Ganapathy Suthakar, Li Ping, Fagman Johan, Yu Tianqi, Lafontant Jean, Zhang Guojun, Chen Changyan
Center for Drug Development, Northeastern University, Boston, USA.
The First Affiliated Hospital, Zhengzhou University, Zhengzhou, China; The Institute of Clinic Sciences, Sahlgrenska Academy, Gothenburg, Sweden.
Toxicol Appl Pharmacol. 2016 Sep 1;306:98-104. doi: 10.1016/j.taap.2016.07.009. Epub 2016 Jul 15.
In drinking water and in workplace or living environments, low doses of arsenic can exist and operate as a potent carcinogen. Due to insufficient understanding and information on the pervasiveness of environmental exposures to arsenic, there is an urgent need to elucidate the underlying molecular mechanisms of arsenic regarding its carcinogenic effect on human health. In this study, we demonstrate that low doses of arsenic exposure mitigate or mask p53 function and further perturb intracellular redox state, which triggers persistent endoplasmic reticulum (ER) stress and activates UPR (unfolded protein response), leading to transformation or tumorigenesis. Thus, the results suggest that low doses of arsenic exposure, through attenuating p53-regulated tumor suppressive function, change the state of intracellular redox and create a microenvironment for tumorigenesis. Our study also provides the information for designing more effective strategies to prevent or treat human cancers initiated by arsenic exposure.
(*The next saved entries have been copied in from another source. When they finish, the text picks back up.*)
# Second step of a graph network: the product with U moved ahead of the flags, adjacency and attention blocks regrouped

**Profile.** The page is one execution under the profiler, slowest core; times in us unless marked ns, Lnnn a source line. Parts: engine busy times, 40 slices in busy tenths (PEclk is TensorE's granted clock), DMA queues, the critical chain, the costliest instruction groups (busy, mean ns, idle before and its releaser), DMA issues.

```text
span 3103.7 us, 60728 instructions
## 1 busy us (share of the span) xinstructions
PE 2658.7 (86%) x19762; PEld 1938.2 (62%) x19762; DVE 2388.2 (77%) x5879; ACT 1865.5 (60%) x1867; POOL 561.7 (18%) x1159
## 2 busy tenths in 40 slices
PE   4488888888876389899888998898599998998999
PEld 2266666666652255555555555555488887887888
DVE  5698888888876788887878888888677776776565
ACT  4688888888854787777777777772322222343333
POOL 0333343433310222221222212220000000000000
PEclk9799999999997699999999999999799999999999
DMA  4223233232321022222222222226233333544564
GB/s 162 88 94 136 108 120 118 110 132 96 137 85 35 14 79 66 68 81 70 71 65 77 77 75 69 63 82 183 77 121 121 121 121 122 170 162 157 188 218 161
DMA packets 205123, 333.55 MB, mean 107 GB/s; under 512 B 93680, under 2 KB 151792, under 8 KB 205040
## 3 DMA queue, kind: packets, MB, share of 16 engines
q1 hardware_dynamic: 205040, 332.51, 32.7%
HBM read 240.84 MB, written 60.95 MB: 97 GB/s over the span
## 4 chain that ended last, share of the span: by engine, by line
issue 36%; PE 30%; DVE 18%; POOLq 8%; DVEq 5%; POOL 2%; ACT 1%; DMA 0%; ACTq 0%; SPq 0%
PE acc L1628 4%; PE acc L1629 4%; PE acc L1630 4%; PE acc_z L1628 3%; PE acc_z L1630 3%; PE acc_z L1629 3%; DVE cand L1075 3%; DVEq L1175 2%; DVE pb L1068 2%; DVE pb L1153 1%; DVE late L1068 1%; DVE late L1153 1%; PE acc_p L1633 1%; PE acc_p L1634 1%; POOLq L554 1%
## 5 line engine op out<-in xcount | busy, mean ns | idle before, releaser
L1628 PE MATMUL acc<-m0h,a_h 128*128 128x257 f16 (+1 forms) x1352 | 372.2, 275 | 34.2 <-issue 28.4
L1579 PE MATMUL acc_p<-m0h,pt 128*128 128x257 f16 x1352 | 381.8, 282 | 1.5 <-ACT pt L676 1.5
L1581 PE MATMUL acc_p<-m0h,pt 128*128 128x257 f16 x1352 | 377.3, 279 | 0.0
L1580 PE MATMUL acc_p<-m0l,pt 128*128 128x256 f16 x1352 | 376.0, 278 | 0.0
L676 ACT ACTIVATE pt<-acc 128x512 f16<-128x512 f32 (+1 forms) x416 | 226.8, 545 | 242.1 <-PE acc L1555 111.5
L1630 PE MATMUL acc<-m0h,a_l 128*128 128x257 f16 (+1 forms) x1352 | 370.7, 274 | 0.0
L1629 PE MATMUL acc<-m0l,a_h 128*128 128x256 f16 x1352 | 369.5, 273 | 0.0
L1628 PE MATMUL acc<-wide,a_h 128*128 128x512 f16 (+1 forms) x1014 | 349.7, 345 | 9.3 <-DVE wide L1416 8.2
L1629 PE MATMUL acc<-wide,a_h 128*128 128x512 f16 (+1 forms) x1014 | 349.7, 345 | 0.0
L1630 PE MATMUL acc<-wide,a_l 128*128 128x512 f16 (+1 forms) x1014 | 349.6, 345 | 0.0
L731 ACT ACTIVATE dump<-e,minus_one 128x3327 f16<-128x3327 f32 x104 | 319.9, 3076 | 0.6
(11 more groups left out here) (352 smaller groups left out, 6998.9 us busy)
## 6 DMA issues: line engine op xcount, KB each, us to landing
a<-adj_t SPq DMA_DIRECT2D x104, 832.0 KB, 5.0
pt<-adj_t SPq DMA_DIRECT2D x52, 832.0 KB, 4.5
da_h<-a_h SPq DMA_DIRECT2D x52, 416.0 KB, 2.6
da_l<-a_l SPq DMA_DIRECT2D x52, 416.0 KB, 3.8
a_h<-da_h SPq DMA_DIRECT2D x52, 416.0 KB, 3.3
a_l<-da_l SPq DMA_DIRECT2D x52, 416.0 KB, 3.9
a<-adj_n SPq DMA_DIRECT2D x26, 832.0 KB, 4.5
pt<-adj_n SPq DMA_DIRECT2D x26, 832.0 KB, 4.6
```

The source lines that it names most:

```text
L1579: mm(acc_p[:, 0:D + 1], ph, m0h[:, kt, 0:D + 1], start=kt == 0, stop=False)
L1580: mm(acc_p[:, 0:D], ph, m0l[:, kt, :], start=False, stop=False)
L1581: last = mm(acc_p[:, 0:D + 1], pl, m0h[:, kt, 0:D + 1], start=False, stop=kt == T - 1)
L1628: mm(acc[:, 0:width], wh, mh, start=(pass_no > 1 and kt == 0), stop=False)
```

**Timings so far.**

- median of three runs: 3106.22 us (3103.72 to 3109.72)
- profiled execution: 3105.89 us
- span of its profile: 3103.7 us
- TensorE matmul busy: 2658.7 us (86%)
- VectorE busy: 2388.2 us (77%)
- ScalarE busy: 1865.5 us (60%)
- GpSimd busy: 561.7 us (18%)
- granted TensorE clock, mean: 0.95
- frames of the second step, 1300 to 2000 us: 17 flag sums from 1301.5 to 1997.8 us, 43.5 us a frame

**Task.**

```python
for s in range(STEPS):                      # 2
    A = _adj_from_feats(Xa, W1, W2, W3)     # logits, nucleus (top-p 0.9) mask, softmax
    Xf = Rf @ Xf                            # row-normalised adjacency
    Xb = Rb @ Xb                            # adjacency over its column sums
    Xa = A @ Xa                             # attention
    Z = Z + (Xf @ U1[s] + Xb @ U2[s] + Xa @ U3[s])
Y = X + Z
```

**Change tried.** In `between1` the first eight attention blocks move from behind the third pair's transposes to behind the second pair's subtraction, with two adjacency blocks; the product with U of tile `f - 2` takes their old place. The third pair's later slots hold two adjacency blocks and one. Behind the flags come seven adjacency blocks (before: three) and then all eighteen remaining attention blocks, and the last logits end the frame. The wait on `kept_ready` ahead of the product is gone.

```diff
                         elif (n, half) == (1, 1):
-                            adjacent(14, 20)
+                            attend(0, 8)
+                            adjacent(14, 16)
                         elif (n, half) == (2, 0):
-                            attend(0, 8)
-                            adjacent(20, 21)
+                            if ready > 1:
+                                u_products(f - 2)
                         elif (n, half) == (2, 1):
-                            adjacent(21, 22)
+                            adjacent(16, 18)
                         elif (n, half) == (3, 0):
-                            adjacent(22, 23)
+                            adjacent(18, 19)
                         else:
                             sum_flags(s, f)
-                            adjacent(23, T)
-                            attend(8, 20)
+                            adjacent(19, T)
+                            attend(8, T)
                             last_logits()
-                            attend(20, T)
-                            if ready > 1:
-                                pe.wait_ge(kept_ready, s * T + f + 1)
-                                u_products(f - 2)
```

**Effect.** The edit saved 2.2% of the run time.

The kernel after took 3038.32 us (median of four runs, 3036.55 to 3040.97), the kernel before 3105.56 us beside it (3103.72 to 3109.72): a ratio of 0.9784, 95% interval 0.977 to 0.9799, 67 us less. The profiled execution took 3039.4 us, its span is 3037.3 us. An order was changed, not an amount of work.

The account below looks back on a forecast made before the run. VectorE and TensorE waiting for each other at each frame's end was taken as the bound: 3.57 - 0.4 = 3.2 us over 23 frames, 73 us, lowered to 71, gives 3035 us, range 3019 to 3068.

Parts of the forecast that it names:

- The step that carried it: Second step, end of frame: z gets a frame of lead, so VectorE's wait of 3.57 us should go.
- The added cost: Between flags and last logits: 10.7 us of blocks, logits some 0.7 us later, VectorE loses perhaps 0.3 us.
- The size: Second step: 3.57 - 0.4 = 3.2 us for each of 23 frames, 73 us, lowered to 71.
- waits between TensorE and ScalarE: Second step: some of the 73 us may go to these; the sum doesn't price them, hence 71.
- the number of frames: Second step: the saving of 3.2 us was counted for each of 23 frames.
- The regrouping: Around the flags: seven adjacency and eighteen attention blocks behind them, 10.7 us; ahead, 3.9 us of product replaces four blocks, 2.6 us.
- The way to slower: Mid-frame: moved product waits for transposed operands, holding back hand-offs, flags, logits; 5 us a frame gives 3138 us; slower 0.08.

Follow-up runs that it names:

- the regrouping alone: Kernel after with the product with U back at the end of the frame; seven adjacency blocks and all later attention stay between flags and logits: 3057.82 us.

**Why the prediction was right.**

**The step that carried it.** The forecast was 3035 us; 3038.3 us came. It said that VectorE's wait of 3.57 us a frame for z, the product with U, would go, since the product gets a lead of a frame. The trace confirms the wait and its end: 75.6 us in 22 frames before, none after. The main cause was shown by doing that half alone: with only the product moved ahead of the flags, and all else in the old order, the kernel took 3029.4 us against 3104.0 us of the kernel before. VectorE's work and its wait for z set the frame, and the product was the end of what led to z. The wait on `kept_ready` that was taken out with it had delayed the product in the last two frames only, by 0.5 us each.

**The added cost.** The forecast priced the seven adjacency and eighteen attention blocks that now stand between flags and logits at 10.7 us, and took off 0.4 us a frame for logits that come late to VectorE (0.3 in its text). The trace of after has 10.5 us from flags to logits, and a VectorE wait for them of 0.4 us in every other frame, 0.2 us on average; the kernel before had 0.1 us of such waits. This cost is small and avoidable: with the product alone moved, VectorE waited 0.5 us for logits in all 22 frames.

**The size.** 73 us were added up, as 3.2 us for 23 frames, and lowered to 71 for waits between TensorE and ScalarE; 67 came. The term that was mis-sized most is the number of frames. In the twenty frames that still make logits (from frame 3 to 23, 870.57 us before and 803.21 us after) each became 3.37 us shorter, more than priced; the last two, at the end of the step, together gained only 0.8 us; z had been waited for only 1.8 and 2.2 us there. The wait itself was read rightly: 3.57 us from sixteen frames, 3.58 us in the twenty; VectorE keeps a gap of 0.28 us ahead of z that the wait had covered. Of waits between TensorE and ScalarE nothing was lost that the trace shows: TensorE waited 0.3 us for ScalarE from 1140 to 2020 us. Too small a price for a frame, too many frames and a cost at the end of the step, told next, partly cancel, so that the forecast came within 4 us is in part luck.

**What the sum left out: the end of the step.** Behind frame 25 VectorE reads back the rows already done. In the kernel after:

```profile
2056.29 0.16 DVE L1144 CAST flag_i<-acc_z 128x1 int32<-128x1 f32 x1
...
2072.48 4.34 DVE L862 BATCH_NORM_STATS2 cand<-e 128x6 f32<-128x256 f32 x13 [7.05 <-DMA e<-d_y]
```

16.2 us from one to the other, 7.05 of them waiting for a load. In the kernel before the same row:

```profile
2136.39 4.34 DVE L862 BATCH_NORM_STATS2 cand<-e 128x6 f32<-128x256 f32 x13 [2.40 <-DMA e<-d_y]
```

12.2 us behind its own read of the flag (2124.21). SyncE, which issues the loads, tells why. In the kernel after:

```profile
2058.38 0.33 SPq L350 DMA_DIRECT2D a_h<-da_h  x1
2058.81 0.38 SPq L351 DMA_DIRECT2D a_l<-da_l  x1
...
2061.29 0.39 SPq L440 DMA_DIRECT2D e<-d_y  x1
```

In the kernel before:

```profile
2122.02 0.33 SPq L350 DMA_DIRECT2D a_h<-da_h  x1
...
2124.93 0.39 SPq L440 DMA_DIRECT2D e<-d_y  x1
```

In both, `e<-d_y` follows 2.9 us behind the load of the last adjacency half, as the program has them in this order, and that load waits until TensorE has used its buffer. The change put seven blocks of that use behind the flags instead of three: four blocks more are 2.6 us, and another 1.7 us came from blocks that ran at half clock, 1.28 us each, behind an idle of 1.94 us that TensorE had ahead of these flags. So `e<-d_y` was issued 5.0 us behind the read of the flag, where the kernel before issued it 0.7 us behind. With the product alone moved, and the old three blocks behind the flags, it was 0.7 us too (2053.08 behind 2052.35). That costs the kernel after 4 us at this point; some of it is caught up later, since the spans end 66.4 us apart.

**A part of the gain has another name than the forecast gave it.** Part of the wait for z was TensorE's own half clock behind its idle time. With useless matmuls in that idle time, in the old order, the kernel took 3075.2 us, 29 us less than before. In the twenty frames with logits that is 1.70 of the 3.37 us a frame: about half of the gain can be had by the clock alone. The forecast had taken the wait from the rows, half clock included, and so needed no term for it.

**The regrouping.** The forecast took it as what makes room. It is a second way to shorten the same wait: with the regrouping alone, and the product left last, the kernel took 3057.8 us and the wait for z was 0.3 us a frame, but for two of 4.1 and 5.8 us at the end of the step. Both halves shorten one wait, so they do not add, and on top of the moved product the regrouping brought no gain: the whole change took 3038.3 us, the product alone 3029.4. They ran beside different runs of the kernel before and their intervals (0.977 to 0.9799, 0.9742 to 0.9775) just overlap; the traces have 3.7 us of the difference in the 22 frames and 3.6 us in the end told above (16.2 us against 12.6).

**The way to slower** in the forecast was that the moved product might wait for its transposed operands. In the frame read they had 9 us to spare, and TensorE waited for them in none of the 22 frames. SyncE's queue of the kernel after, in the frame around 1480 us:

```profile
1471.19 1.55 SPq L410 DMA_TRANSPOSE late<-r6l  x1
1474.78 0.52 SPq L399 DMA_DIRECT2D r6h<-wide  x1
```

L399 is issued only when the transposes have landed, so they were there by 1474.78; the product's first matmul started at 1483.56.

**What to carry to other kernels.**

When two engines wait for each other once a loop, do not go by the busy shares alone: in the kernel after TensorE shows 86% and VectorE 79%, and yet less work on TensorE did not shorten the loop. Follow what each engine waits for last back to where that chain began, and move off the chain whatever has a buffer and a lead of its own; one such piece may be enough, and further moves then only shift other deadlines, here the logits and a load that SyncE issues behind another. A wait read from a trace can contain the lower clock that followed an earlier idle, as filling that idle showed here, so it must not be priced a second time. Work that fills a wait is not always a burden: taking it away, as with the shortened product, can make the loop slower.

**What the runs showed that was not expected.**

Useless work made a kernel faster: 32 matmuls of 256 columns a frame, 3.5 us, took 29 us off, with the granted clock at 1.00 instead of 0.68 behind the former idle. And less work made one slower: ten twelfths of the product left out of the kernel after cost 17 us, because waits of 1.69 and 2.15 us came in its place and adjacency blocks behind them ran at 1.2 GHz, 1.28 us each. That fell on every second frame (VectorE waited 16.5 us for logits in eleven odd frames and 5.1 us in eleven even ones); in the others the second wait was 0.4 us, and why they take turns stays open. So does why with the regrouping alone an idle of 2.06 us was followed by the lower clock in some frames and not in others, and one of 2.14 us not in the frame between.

在饮用水以及工作场所或生活环境中,低剂量的砷能够存在并作为一种强效致癌物发挥作用。由于对环境中砷暴露的普遍性认识不足且相关信息匮乏,迫切需要阐明砷对人类健康致癌作用的潜在分子机制。在本研究中,我们证明低剂量的砷暴露会减轻或掩盖p53功能,并进一步扰乱细胞内氧化还原状态,从而引发持续性内质网(ER)应激并激活未折叠蛋白反应(UPR),进而导致细胞转化或肿瘤发生。因此,研究结果表明,低剂量的砷暴露通过减弱p53调节的肿瘤抑制功能,改变细胞内氧化还原状态,为肿瘤发生创造了微环境。我们的研究还为设计更有效的策略来预防或治疗由砷暴露引发的人类癌症提供了信息。